Cruise has never fully recovered from the incident. Critics have said that it was a sign of a flawed safety approach. The robotaxi company paid millions of dollars in fines to federal and state authorities related to the incident. Nine top executives, including the company’s founder and CEO Kyle Vogt, left and GM eventually laid off nearly a fourth of Cruise’s staff. Cruise began limited testing this summer in a few cities but never returned to offering Uber like service.

Barra said to analysts on Tuesday that GM determined that maintaining and deploying a robotaxi fleet was both too expensive and far removed from the manufacturer’s core businesses of building and selling automobiles.

Vogt wrote on X, “In case there was any doubt before, it’s clear now: GM is a bunch dummies.” What’s Next?

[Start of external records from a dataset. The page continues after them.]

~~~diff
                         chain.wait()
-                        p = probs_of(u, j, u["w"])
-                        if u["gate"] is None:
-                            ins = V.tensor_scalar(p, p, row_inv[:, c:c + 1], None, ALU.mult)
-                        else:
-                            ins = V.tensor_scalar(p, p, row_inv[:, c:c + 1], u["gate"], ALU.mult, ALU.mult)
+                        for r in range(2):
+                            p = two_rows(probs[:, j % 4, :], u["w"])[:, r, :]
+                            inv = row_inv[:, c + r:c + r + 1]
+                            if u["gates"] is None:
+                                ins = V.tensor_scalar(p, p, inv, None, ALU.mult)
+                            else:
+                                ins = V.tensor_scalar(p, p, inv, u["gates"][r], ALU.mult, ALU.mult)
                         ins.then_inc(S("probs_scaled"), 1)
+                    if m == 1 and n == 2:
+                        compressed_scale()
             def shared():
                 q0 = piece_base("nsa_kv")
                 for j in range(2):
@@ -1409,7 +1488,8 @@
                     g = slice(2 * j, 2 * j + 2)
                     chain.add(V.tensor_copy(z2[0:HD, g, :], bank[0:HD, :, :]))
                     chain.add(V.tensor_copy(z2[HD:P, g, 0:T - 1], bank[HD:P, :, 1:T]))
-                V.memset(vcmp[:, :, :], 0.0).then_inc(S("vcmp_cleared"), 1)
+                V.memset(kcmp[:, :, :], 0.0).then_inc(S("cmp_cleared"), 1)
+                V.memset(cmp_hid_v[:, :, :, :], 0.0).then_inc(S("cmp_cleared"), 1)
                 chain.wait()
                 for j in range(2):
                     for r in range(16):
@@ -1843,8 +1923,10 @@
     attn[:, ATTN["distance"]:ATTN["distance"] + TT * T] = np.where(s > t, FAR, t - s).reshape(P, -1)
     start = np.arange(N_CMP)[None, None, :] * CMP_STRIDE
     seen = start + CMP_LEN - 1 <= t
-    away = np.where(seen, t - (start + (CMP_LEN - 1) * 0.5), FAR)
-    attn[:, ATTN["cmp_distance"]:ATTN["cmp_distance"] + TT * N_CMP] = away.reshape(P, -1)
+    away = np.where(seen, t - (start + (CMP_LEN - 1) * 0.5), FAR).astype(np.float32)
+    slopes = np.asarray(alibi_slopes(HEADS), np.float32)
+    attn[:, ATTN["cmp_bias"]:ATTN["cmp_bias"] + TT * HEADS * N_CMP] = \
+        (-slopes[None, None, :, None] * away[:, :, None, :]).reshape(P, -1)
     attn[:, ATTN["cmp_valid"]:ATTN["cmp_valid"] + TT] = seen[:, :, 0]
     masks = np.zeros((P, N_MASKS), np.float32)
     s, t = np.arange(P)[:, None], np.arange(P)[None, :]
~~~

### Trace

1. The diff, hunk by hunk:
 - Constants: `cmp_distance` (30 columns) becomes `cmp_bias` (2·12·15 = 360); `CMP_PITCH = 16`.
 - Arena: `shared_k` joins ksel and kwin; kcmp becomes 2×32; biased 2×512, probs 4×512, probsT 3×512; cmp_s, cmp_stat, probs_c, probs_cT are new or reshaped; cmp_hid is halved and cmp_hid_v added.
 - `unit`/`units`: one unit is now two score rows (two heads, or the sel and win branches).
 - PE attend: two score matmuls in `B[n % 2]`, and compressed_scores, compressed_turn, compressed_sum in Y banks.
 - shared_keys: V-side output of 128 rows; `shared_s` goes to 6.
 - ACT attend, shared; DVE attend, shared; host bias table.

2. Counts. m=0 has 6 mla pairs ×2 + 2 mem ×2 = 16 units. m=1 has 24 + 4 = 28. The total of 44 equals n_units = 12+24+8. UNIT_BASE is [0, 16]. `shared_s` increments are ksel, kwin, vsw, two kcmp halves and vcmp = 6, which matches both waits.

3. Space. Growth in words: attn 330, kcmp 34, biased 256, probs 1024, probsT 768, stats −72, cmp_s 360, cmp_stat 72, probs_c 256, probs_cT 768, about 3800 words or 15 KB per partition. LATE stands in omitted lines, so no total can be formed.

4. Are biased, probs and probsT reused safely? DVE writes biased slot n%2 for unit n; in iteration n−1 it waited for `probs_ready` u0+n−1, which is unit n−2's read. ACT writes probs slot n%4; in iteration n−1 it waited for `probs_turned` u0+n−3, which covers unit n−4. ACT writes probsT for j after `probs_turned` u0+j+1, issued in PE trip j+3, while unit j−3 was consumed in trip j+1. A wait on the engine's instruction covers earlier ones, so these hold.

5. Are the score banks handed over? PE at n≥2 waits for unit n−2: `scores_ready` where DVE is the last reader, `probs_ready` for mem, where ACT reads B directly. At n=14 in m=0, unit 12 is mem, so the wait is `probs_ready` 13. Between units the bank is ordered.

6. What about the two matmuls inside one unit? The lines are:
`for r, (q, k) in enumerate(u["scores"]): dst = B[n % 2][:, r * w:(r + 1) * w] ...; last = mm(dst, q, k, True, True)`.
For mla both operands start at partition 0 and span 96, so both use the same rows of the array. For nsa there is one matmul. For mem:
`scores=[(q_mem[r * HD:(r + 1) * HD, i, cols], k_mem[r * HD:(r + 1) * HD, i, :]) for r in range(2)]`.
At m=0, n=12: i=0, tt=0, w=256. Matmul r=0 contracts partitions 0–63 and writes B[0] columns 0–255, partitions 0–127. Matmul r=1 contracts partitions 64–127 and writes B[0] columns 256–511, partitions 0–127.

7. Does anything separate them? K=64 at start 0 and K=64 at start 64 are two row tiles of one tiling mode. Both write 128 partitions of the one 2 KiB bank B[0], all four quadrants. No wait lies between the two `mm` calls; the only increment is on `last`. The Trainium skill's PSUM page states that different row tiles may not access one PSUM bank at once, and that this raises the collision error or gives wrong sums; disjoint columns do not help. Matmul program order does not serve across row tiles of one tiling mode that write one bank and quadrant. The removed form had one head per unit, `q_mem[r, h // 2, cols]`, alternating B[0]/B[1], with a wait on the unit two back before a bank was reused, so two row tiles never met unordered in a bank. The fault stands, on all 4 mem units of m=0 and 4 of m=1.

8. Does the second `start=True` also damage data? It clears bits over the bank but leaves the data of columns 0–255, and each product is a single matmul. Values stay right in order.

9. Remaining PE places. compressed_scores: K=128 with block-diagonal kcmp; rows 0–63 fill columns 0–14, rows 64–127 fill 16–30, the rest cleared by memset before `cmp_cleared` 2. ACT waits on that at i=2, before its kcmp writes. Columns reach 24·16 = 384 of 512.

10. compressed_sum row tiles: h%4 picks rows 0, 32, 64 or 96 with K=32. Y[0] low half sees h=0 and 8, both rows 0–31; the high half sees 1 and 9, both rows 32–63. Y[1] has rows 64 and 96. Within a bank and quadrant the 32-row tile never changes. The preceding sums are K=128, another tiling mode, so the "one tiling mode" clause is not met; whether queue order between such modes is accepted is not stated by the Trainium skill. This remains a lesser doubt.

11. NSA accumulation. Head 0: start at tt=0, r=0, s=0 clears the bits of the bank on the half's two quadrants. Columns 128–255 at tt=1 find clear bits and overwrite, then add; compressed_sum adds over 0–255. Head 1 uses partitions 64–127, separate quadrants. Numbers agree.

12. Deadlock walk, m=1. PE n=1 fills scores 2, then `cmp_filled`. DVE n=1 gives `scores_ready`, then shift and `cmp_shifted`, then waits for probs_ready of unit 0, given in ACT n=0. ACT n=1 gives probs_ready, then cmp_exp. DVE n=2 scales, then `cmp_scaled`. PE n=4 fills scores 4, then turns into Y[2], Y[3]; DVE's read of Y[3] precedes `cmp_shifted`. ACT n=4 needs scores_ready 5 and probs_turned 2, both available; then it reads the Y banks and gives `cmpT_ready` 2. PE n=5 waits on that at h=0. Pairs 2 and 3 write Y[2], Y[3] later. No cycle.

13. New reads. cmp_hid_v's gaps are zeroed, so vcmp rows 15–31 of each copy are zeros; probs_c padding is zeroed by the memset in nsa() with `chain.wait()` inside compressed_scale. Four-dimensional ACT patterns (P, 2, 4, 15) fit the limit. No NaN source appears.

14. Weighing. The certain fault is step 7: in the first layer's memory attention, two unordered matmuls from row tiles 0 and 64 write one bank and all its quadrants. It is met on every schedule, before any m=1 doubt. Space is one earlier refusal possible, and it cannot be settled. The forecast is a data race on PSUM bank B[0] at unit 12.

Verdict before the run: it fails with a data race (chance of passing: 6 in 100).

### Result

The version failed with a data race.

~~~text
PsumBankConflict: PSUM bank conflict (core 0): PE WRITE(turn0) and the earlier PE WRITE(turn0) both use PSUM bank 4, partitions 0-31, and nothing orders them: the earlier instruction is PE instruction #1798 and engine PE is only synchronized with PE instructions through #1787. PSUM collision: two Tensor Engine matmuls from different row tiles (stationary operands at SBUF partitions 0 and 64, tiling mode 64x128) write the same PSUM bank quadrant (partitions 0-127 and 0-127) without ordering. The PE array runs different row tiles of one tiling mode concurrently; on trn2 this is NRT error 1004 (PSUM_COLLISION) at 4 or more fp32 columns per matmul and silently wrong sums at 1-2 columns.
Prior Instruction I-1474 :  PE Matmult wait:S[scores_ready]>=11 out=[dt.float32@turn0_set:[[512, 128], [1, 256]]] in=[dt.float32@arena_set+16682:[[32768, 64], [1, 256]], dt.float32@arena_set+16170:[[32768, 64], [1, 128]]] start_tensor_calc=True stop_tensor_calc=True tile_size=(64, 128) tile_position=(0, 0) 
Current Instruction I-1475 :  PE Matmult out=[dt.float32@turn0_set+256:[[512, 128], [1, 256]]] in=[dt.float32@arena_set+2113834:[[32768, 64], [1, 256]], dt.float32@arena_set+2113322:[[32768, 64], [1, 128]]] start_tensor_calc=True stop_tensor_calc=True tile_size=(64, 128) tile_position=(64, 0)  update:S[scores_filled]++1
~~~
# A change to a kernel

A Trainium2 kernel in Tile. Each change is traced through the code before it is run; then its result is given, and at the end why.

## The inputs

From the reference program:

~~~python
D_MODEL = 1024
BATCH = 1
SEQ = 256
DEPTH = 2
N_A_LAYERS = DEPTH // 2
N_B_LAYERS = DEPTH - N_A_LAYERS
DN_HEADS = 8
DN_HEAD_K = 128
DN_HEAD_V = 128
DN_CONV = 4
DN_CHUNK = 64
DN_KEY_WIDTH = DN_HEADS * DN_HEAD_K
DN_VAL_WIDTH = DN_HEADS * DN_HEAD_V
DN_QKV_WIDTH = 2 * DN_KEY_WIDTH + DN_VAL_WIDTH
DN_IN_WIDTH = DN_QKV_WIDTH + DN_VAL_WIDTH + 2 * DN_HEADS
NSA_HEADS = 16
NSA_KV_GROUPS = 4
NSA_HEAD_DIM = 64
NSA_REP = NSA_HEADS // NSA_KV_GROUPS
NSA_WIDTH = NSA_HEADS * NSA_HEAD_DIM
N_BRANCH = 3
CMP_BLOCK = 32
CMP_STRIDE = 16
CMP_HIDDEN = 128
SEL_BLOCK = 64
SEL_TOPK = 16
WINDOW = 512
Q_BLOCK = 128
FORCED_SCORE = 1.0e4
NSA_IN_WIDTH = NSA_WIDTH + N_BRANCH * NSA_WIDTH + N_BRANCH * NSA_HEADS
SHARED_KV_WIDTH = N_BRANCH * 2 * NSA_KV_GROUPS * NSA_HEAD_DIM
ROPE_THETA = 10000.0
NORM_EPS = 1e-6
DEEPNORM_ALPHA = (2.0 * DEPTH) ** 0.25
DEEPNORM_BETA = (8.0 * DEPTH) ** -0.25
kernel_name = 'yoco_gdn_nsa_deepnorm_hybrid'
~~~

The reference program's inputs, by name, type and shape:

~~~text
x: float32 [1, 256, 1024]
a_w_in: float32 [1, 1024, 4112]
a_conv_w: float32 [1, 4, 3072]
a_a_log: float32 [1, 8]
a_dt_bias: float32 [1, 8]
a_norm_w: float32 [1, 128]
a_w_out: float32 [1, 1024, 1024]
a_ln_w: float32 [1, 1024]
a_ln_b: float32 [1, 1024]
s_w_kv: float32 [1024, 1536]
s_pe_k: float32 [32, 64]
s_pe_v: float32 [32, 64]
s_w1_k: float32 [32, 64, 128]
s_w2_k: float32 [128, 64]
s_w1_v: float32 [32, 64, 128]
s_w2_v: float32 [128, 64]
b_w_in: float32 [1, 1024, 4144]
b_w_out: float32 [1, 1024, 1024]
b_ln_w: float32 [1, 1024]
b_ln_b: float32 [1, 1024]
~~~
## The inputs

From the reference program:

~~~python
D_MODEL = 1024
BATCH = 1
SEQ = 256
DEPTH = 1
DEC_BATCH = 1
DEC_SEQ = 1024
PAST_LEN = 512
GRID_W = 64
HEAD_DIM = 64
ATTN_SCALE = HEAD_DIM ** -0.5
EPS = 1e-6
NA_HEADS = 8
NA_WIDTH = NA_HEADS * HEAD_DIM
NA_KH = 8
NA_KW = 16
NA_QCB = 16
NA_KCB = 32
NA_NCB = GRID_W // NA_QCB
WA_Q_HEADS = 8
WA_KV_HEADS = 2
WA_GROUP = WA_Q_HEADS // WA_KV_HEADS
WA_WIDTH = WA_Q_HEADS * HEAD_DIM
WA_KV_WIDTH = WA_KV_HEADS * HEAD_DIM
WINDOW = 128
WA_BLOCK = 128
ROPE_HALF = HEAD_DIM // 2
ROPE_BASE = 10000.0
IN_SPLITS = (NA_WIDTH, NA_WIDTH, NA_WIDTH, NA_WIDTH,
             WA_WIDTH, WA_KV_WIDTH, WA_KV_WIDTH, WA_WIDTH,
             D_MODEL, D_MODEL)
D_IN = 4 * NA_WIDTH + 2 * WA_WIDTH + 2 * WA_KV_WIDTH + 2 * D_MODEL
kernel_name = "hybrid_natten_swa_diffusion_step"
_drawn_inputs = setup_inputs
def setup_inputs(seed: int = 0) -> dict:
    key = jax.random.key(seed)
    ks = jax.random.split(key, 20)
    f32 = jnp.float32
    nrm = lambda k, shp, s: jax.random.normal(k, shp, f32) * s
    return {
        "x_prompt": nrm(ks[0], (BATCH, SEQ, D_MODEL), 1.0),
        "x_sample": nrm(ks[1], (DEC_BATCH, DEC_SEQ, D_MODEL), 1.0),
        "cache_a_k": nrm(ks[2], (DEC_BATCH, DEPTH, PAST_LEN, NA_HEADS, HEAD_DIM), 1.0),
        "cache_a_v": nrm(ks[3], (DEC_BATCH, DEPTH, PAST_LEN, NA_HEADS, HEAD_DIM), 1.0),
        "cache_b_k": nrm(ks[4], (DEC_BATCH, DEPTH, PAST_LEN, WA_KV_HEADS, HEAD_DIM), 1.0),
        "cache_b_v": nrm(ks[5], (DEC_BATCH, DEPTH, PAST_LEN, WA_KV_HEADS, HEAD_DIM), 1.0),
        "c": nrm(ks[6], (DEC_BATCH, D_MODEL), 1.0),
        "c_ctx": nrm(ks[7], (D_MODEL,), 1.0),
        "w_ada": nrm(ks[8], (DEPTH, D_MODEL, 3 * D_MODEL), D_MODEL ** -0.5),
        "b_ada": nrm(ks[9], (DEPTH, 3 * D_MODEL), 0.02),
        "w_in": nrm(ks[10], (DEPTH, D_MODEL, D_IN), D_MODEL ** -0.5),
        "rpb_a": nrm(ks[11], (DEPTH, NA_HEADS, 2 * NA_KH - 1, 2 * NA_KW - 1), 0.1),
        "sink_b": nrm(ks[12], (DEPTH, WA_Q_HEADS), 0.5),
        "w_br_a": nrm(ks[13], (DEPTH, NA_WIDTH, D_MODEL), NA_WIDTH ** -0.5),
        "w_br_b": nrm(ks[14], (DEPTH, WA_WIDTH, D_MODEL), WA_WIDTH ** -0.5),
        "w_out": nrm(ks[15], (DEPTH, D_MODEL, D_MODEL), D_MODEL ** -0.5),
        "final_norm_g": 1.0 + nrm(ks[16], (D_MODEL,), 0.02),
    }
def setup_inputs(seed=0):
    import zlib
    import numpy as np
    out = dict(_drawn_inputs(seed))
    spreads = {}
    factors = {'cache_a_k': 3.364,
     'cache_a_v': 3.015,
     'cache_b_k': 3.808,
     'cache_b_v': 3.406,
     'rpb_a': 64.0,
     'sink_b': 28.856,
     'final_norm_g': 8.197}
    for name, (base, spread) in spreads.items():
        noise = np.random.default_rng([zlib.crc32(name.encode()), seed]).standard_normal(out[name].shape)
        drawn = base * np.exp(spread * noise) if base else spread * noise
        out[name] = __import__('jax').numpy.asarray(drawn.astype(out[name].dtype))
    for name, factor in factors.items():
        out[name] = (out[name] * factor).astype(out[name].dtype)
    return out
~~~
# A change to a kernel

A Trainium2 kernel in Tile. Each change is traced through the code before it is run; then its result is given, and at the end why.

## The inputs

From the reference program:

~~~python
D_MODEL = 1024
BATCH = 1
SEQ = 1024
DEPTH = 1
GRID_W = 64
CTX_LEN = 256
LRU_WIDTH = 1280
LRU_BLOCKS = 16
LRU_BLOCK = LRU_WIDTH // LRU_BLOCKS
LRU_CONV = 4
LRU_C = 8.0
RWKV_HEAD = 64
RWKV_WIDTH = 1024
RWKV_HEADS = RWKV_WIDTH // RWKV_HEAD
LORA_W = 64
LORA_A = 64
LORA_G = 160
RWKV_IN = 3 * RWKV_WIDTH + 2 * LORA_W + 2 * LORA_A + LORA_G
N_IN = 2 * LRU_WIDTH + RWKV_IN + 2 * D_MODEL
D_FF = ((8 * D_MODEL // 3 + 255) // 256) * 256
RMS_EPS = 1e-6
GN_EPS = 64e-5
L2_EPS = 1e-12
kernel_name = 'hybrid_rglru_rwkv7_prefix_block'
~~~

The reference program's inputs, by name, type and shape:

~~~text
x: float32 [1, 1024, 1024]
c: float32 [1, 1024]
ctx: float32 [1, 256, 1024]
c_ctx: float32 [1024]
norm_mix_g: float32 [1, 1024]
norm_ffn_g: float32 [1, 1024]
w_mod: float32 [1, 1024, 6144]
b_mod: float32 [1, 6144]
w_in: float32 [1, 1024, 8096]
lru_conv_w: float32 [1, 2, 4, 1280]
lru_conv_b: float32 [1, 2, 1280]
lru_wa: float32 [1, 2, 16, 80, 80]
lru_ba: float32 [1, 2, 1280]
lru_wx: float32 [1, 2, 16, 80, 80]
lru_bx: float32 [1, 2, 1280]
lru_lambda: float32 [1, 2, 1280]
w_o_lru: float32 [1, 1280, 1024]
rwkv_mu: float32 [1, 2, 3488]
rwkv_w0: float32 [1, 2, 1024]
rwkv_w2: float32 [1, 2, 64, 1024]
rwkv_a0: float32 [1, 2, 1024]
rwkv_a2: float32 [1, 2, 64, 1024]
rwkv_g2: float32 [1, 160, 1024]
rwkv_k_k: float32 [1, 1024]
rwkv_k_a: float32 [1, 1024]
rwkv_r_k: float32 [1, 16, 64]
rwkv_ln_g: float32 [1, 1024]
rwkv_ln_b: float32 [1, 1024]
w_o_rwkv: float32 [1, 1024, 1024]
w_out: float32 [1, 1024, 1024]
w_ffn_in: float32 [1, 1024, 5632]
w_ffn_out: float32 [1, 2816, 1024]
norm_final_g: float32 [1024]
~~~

Cruise technology is now being used to refine Super Cruise technology, which will perform certain “hands-free driving tasks”–lane changing, emergency braking, and lane keeping–on certain highways. Super Cruise cannot drive “autonomously” so drivers are advised to stay alert.

Eventually GM plans to sell “level 4” cars to car buyers that can drive autonomously in some situations but not on all roads. Barra told analysts that “we know people love to drive their vehicles, but not always.”

General Motors has 90 percent of Cruise, and says that it has reached a deal with other shareholders for more than 97 per cent of the company. GM will “restructure” and “refocus” Cruise in order to achieve this goal, but Barra was unable to say if the new arrangement will lead layoffs.